Intervention de éric Dupond-Moretti

Réunion du mardi 8 septembre 2020 à 17h05
Commission des lois constitutionnelles, de la législation et de l'administration générale de la république

éric Dupond-Moretti, garde des Sceaux :

La question du nombre de pétitionnaires a été posée à plusieurs reprises. Nous savons qu'un seuil de 500 000 personnes paralyse le CESE. C'est pourquoi nous avons déposé un amendement qui le porte à 150 000 – c'est également le chiffre qu'a retenu le rapporteur.

Nous ne disposons que de peu d'éléments pour apprécier ce seuil. Réunir 500 000 personnes n'a pas fonctionné, mais, à l'inverse, le CESE ne doit pas être surchargé de pétitions. Il vous appartiendra de trancher. L'idée est de régénérer l'institution, de lui donner un souffle nouveau. À ce titre, l'abaissement du seuil des pétitionnaires paraît indispensable.

Le texte ne comprend pas d'engagement budgétaire sur le CESE, mais une réduction d'un quart de ses membres, donc des indemnités versées.

Quant à l'article 6, il n'entraînera pas une augmentation exponentielle des demandes d'avis auprès du CESE du seul fait qu'il se substituera à d'autres instances consultatives.

Le tirage au sort a été évoqué à plusieurs reprises. Il faut rappeler son succès dans le cadre de la Convention citoyenne pour le climat. Le projet de loi organique prévoit certaines mesures de contrôle, ce qui est rassurant. Certains s'interrogent sur la légitimité des citoyens tirés au sort. N'est-il pas antinomique de craindre à la fois le tirage au sort et un transfert de la représentativité qui appartient traditionnellement au Parlement ?

Le tirage au sort paraît être la bonne solution, à condition que certaines garanties soient apportées, comme c'était le cas lorsque les jurés étaient tirés au sort. Je peux vous rassurer pleinement sur ce point.

Il n'existe pas de concurrence entre démocraties participative et représentative.
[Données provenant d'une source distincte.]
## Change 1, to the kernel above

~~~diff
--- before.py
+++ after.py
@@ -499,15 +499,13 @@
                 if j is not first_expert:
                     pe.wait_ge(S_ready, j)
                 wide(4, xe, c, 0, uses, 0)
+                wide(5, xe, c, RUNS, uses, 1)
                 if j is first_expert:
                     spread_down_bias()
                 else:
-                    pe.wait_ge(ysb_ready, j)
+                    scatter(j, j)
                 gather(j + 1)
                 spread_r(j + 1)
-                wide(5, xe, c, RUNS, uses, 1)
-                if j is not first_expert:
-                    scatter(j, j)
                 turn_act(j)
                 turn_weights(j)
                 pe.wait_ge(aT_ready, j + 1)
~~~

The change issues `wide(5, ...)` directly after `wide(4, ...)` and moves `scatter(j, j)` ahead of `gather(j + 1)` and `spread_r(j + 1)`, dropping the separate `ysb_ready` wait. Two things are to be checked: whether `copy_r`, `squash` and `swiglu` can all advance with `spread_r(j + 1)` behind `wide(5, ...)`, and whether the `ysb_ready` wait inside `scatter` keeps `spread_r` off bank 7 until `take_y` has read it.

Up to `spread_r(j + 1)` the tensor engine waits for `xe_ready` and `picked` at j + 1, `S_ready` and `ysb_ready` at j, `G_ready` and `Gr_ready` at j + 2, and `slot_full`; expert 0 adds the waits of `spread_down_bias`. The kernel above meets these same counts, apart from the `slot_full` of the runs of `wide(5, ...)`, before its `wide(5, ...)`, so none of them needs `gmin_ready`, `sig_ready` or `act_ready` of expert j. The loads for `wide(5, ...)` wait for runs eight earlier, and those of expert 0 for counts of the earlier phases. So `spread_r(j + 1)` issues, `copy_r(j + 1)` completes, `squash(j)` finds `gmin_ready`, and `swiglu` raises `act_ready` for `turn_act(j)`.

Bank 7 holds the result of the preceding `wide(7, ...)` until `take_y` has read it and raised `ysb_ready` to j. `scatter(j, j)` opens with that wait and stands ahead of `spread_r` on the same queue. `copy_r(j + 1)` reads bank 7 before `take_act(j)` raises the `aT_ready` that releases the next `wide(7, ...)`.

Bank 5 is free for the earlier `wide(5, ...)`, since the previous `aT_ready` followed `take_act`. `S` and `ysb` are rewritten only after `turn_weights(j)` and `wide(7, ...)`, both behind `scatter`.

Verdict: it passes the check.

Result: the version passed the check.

Chacun joue son rôle. S'agissant des consultations, nous avons tous entendu les préoccupations des collectivités locales. La substitution ne s'applique ni au Conseil national d'évaluation des normes ni au Comité des finances locales. Tel est d'ailleurs le sens de l'amendement qu'a déposé le Gouvernement.
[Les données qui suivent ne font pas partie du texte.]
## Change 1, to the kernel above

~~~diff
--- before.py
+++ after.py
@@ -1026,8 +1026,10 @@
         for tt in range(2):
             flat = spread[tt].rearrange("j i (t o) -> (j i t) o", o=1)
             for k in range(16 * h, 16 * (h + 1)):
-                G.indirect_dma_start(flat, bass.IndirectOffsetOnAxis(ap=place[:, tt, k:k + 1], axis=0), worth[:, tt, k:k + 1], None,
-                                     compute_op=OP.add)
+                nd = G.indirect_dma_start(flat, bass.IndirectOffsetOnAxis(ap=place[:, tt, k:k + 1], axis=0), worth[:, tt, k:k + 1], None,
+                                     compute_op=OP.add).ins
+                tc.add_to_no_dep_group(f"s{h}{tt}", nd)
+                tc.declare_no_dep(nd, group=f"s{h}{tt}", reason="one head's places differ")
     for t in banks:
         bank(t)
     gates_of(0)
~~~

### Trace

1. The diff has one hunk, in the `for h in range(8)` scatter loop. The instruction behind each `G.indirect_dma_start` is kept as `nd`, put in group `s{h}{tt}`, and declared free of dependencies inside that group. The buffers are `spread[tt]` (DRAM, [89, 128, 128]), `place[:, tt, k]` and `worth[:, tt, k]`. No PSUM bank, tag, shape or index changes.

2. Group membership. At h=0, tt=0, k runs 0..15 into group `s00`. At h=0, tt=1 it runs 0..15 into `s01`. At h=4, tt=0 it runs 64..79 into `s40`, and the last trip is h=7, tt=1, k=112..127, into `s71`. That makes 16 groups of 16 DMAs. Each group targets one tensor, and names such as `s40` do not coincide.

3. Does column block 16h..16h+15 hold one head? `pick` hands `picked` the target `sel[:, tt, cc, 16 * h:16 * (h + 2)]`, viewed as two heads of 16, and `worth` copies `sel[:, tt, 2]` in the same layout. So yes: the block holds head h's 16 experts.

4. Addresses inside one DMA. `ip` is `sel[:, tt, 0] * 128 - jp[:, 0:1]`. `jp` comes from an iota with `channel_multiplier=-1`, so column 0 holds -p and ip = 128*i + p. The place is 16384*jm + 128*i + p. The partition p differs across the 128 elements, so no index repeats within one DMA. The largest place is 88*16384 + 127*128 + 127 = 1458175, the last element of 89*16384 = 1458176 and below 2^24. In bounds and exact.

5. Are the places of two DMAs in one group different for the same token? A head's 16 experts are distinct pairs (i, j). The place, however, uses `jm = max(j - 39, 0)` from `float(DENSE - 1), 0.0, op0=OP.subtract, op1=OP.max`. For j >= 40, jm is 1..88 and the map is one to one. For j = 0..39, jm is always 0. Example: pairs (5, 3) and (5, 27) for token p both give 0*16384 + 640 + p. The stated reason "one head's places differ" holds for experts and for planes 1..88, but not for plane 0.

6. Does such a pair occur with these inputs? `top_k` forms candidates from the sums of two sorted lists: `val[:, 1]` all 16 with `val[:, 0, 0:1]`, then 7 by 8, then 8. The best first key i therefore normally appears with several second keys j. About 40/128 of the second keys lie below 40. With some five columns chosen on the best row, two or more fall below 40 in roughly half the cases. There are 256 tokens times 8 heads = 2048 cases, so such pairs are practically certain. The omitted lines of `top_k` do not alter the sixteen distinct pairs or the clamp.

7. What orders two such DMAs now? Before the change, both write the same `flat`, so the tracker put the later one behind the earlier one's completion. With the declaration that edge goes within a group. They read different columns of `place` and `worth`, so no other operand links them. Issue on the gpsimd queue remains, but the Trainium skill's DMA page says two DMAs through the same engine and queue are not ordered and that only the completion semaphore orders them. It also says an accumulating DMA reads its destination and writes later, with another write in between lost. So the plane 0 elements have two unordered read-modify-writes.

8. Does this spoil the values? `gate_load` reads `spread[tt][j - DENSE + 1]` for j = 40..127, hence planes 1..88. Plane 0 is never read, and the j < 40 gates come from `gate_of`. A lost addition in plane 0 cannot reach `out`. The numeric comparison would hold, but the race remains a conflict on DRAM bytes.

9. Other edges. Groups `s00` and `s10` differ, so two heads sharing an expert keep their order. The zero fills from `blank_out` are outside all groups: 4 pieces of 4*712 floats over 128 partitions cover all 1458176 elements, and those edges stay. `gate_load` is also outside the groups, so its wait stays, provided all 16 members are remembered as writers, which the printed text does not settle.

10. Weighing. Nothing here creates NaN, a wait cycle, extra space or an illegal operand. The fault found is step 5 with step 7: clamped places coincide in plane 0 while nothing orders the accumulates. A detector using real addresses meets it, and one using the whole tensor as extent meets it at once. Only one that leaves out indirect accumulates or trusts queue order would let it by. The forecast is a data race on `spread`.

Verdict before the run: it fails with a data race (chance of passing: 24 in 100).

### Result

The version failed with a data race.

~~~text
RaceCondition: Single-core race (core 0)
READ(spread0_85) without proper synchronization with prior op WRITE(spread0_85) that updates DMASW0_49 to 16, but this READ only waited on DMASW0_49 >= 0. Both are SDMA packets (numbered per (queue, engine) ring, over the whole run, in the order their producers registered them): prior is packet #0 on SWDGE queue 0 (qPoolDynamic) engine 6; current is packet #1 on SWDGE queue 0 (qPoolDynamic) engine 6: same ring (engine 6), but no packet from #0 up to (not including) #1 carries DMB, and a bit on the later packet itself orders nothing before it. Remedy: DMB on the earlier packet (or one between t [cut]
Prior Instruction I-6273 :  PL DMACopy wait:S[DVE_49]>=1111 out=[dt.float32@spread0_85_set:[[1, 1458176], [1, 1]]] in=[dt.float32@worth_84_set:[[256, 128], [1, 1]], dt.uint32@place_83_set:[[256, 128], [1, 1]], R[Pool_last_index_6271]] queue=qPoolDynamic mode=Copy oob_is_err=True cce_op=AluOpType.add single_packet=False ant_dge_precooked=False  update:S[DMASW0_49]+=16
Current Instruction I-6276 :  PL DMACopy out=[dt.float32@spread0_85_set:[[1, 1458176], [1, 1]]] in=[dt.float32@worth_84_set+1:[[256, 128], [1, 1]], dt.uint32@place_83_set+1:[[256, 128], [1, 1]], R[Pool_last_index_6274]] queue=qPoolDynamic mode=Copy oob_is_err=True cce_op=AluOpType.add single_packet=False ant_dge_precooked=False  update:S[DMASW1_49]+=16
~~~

Mme Vichnievsky a eu raison de le dire, le CESE ne doit pas être une troisième chambre – « mal nommer un objet, c'est ajouter au malheur de ce monde » écrivait Albert Camus. Je n'ai d'ailleurs pas employé cette expression dans mon discours. Sur ce point, comment un projet de loi organique pourrait-il dire autre chose que la Constitution ? Soyez donc pleinement rassurée, madame la députée, la Constitution vous protège d'une dérive que, naturellement, personne n'envisage, tout le monde ici veillera à l'éviter.
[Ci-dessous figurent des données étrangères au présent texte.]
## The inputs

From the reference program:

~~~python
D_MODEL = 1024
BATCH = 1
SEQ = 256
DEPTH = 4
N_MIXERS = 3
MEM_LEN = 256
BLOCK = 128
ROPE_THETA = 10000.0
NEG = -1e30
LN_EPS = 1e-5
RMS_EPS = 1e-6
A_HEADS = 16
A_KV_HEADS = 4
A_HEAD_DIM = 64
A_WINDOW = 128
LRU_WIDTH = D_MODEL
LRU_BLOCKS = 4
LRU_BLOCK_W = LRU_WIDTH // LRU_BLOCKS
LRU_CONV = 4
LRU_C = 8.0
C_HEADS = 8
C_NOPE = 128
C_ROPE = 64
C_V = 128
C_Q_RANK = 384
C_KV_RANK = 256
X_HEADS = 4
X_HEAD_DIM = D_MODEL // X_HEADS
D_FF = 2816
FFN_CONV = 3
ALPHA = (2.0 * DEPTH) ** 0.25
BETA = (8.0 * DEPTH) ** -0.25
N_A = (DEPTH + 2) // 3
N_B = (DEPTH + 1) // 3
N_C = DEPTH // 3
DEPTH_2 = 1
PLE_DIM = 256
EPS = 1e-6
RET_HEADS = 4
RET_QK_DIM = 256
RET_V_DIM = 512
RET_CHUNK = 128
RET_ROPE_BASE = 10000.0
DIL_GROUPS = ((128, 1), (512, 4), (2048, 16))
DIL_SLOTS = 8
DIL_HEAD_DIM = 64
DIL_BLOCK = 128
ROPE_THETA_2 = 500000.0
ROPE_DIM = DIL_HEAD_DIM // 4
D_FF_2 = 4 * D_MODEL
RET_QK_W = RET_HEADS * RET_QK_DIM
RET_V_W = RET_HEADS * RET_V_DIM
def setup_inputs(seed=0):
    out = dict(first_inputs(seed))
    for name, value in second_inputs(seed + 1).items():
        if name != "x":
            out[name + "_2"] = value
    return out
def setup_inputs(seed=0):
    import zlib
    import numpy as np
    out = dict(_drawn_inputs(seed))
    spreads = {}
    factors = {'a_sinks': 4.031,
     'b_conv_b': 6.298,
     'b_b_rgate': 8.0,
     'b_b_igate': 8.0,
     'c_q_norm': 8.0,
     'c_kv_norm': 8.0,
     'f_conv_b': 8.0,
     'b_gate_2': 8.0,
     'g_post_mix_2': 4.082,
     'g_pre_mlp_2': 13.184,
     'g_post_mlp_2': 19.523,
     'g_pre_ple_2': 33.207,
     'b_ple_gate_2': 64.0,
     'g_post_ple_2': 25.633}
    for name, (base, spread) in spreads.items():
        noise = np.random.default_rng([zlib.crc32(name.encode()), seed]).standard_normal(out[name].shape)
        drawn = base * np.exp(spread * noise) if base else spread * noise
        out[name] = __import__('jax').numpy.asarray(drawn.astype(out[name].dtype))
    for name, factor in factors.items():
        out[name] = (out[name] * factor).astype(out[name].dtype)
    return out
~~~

S'agissant de l'abaissement à 16 ans, vous n'êtes pas la seule à formuler des réserves. Si l'on constate en général une désaffection de la jeunesse pour la politique, la chose publique, et, pire encore, la République, on observe que ceux qui veulent participer leur manifestent un intérêt. Doit-on les en décourager et rejeter les jeunes bonnes volontés ?

Dans le cadre de sa réflexion, la chancellerie a relevé les nombreux droits des mineurs de 16 ans. Ils ont trait à différents domaines – droit civil, droit pénal, droit du travail, droit à retirer au guichet des sommes déposées en banque, droit de prendre part à la circulation routière. Pourquoi interdirait-on à des jeunes de 16 ans de participer à la chose publique, sachant qu'ils ne sont pas encore citoyens, mais qu'ils s'y préparent ?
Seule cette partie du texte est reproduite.